服装に気をつけたり半身浴をするなど、身体を冷やさないように気をつけましょう。
出産適齢期はいつ?
女性の出産適齢期は20代前半から32歳頃とされています。
その理由としては妊孕性(妊娠のしやすさ)の観点から、1)卵子の質と数、2)女性ホルモンの量、3)身体の健康面、が挙げられます。
1)卵子の質と数
女性は生まれたときにすでに一生分の卵子を持っており、月経のたびに数が減っていきます。
さらに35歳ごろから卵子の質の低下も徐々に始まるため、胎児に染色体異常が起こる可能性が増え、それにともなう流産の確率も高くなります。
2)女性ホルモンの量
女性ホルモンは妊娠・出産のために必要不可欠ですが、20代~30代前半をピークに35歳ごろから卵巣機能の低下とともに徐々にその分泌量も減少します。
3)身体の健康面
体力や体調面で考えると、個人差が大きくなります。
妊娠や出産、育児にはご自身の健康と体力が重要ですが、30代後半でも病気やケガがなく、運動習慣があり健康的な人がいれば、20代前半でも生活習慣が乱れ、月経周期が不安定な人もいます。

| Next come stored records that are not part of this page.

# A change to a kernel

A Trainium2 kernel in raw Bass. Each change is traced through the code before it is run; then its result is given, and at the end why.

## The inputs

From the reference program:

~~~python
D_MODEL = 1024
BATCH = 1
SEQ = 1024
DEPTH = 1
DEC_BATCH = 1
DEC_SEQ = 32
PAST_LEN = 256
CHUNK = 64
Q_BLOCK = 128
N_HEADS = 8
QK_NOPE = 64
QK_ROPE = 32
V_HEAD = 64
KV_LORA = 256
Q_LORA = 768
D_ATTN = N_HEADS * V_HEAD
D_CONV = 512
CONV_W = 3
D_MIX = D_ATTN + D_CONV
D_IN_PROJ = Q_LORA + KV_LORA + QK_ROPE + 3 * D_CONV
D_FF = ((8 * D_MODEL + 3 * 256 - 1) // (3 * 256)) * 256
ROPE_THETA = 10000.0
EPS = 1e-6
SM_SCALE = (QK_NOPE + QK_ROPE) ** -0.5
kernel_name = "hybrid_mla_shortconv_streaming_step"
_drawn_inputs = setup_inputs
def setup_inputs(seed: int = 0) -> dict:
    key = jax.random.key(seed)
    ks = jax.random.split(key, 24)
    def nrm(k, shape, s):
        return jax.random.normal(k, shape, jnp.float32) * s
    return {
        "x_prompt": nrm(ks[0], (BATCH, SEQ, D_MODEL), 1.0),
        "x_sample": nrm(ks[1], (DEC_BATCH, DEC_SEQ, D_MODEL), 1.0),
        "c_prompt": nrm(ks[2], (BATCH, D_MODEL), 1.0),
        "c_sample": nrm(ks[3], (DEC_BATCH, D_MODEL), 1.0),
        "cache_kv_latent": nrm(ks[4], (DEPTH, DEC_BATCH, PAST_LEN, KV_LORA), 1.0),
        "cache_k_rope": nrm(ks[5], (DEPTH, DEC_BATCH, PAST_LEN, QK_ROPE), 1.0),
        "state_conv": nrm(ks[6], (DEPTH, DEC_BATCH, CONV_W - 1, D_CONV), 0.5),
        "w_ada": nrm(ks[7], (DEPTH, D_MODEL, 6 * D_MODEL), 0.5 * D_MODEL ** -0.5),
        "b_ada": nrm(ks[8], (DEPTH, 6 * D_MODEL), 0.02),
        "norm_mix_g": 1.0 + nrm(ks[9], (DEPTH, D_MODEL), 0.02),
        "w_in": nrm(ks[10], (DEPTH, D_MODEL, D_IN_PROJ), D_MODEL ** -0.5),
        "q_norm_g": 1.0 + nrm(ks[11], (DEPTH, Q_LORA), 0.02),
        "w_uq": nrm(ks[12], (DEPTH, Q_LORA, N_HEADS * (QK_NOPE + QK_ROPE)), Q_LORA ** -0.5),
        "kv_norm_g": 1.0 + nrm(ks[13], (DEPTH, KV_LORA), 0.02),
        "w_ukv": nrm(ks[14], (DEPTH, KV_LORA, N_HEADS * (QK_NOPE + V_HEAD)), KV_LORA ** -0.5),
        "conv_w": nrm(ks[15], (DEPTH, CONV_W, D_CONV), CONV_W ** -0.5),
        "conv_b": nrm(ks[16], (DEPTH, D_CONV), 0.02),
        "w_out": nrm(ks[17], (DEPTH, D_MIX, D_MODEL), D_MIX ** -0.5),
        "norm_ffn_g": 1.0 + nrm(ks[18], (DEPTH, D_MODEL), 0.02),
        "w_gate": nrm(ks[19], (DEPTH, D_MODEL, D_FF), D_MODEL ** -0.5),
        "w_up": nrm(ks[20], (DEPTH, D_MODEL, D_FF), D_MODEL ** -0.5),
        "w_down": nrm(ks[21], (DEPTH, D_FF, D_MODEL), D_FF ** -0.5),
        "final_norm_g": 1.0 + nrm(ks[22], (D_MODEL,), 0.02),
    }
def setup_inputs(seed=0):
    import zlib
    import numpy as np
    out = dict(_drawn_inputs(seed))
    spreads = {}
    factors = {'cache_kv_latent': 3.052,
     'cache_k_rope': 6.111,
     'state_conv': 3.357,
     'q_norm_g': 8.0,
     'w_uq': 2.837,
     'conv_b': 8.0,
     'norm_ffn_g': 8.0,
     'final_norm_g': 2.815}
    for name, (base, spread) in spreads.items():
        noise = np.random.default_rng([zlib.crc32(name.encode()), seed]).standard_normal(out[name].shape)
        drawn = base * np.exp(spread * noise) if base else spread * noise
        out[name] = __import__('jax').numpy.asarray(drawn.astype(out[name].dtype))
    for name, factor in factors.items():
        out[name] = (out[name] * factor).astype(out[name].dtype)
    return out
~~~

生活習慣病や婦人科系の病気などがあると妊娠・出産時のトラブルが起こりやすくなります。
まとめ
高齢出産では胎児に染色体異常が起こりやすくなるほか、難産や妊娠合併症など母体へのリスクも高くなります。
卵子の老化や女性ホルモンの減少など、加齢には抗えない部分もありますが、食習慣の見直しや生活リズムを整えることなど、高齢出産のリスクを減らすために出来ることもあります。
どの年齢でも妊娠・出産について心配なことや不安なことはたくさんあるでしょう。
「できれば子どもが欲しい」と思っている35歳以上のカップルは、協力して妊娠・出産に望めるよう不安解消のためにライフプランをよく話し合ってみてください。
早く可愛い我が子の笑顔に出会えることを心より願っています。